Stalking around abandoned, dust-covered cars, Jensen moved deeper into the dimness. Off to his right, he heard the rattle and click of tools as Pritchard got to work on disarming the lock.
He stepped past a support pillar and his gaze fell on the perfect, straight edges of a giant cube measuring five meters along each axis. In the shadows, it was black and featureless, but as he watched the surface of the cube trembled. Jensen caught the sound of a muffled curse from the direction of Pritchard and Stacks.
The cube gave off a hydraulic sigh. Then with a flurry of motion, the sides of it folded up and away like some complex puzzle toy. The dormant Box-Guard robot, likely awakened by the hacker’s actions, was stirring.
Legs emerged from each corner, along with gun clusters and an articulated neck that ended in a rectangular, cyclopean head. Pin-lamps snapped on, flooding the garage with sodium-bright light – and found Jensen standing before it.
The Box-Guard hesitated a split-second, still getting its bearings as it rebooted, and that was the vital window of action Jensen needed.
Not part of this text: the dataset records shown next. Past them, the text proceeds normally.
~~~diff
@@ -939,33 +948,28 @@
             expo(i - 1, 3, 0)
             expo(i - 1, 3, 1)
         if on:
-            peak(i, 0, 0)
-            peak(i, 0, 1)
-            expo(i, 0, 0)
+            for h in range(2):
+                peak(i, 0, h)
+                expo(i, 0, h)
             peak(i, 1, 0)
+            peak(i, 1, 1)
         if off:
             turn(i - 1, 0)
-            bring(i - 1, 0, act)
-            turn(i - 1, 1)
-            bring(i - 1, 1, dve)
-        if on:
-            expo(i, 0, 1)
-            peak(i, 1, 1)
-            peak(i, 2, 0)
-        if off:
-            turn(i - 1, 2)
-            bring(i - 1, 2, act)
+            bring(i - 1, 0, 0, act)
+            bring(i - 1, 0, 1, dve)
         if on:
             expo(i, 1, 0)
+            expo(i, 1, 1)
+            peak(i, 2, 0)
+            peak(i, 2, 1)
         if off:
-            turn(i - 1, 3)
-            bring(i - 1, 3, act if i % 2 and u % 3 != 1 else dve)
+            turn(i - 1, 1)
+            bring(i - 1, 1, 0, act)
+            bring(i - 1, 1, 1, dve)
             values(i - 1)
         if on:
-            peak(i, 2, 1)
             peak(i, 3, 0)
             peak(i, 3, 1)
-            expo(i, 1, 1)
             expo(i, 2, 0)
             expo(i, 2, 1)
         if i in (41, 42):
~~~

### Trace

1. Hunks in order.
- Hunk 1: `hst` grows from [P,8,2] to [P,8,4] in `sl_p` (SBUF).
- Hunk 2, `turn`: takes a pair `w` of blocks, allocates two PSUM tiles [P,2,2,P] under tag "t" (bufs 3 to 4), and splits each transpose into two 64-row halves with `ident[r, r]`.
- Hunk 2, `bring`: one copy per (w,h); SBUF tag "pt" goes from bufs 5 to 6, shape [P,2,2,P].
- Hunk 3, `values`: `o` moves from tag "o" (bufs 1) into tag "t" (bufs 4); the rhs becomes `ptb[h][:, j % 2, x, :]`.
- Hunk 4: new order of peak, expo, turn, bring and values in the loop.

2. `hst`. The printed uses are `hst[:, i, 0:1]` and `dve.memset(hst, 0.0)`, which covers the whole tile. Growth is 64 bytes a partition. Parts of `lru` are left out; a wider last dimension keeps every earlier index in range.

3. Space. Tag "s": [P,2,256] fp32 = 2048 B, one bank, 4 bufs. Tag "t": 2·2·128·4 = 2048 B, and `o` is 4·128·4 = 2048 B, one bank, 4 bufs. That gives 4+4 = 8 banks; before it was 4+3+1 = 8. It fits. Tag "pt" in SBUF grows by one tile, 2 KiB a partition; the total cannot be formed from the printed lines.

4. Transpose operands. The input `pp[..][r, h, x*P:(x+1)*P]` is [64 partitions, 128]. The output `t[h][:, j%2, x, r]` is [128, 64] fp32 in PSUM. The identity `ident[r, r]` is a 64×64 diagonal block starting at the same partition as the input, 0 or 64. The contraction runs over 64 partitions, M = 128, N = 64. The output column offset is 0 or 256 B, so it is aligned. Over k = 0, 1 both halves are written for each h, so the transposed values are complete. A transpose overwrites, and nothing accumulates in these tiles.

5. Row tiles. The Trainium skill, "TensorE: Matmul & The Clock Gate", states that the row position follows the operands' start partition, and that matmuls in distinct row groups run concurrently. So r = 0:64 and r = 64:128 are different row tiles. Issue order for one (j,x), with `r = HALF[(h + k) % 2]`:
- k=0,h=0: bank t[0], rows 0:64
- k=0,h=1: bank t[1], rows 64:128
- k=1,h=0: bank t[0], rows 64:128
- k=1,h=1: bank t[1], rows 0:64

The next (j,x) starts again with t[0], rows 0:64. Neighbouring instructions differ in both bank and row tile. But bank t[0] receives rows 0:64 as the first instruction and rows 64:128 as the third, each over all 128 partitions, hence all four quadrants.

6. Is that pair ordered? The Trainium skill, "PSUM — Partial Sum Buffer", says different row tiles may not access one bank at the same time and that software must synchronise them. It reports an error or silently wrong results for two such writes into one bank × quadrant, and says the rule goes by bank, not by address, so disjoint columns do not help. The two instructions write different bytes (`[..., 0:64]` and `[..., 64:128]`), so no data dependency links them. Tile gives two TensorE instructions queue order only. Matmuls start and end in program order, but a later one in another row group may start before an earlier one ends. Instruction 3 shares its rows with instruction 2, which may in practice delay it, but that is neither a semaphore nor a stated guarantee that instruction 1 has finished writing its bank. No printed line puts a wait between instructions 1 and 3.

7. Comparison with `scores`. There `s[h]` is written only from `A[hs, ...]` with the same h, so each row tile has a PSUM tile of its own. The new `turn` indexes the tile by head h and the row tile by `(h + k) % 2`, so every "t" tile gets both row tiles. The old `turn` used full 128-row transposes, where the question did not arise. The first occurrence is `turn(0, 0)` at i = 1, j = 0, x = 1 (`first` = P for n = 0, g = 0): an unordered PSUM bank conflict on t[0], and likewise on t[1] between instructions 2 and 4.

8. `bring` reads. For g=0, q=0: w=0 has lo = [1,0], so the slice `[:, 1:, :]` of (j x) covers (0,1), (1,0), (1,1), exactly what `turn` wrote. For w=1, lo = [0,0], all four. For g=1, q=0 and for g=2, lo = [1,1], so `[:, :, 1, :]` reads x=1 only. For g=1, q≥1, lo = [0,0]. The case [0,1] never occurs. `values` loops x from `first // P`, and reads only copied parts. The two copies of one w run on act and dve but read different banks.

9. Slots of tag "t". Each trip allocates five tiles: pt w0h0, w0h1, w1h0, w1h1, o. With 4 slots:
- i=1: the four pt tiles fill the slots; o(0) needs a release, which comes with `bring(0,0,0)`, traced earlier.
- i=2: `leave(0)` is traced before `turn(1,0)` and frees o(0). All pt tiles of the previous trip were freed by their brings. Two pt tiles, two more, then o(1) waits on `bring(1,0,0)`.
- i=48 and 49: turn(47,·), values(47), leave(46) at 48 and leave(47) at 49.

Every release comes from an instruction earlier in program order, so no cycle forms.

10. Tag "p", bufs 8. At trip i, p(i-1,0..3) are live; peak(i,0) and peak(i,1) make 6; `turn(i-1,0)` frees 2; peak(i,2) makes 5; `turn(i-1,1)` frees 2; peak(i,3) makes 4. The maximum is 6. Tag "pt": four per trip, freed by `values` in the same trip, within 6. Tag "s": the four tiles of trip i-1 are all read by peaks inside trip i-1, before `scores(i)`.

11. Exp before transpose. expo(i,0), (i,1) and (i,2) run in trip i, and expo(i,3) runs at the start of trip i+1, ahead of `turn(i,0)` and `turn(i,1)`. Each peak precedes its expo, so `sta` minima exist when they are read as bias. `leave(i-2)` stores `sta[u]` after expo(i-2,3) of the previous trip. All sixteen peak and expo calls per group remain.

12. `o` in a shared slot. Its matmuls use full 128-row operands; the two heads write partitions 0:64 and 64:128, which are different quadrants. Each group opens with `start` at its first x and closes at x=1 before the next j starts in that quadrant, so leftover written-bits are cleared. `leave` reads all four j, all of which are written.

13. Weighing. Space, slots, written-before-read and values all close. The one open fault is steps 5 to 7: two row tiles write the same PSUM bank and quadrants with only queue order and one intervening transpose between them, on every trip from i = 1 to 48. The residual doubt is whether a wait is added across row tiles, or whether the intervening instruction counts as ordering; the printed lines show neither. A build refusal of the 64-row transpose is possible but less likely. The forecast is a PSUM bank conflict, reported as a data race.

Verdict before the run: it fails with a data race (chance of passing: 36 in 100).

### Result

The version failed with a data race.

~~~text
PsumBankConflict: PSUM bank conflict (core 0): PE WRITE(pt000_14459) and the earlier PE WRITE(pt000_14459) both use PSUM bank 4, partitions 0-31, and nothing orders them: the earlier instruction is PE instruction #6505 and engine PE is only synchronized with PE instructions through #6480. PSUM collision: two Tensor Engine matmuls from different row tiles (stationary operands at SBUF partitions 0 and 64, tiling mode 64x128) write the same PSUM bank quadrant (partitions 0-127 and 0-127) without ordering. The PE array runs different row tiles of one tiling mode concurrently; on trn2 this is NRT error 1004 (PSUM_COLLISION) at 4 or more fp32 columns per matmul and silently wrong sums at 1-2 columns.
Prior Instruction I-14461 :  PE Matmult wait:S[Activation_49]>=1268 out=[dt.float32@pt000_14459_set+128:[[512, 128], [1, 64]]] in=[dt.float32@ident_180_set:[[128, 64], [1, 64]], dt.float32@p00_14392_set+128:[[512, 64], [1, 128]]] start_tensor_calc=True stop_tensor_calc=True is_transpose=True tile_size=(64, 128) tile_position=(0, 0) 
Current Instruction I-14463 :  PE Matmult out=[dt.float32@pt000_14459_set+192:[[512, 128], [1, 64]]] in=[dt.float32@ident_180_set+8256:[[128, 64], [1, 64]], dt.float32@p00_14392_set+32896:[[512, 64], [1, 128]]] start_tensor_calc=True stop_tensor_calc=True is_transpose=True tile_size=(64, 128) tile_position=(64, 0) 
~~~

Aiming the semi-automatic at the robot’s head, he put a shot right into its sensor grid. Bright sparks flared, but all that seemed to do was narrow the machine’s focus. Its legs stomped as it turned in place to give Jensen its full attention. He heard the whine of servos as the gun pods spun up to power.
“Shit!” He stood his ground long enough to fire a few more shots, but the EMP rounds seemed to do little to slow it.
The Box-Guard made a grinding sound and advanced on him, picking up speed with each stride. Jensen broke into a sprint as it came after him, swerving aside as one of the robot’s legs kicked away a Navig subcompact, rolling the car on to its roof. The guns tracked him, swinging back and forth as they coughed out shotgun rounds, but Jensen dodged and wove between the parked vehicles, making it hard for the machine to target him. Belatedly, a recorded message began to play, a soothing female voice speaking in Chinese delivering some kind of demand for a surrender.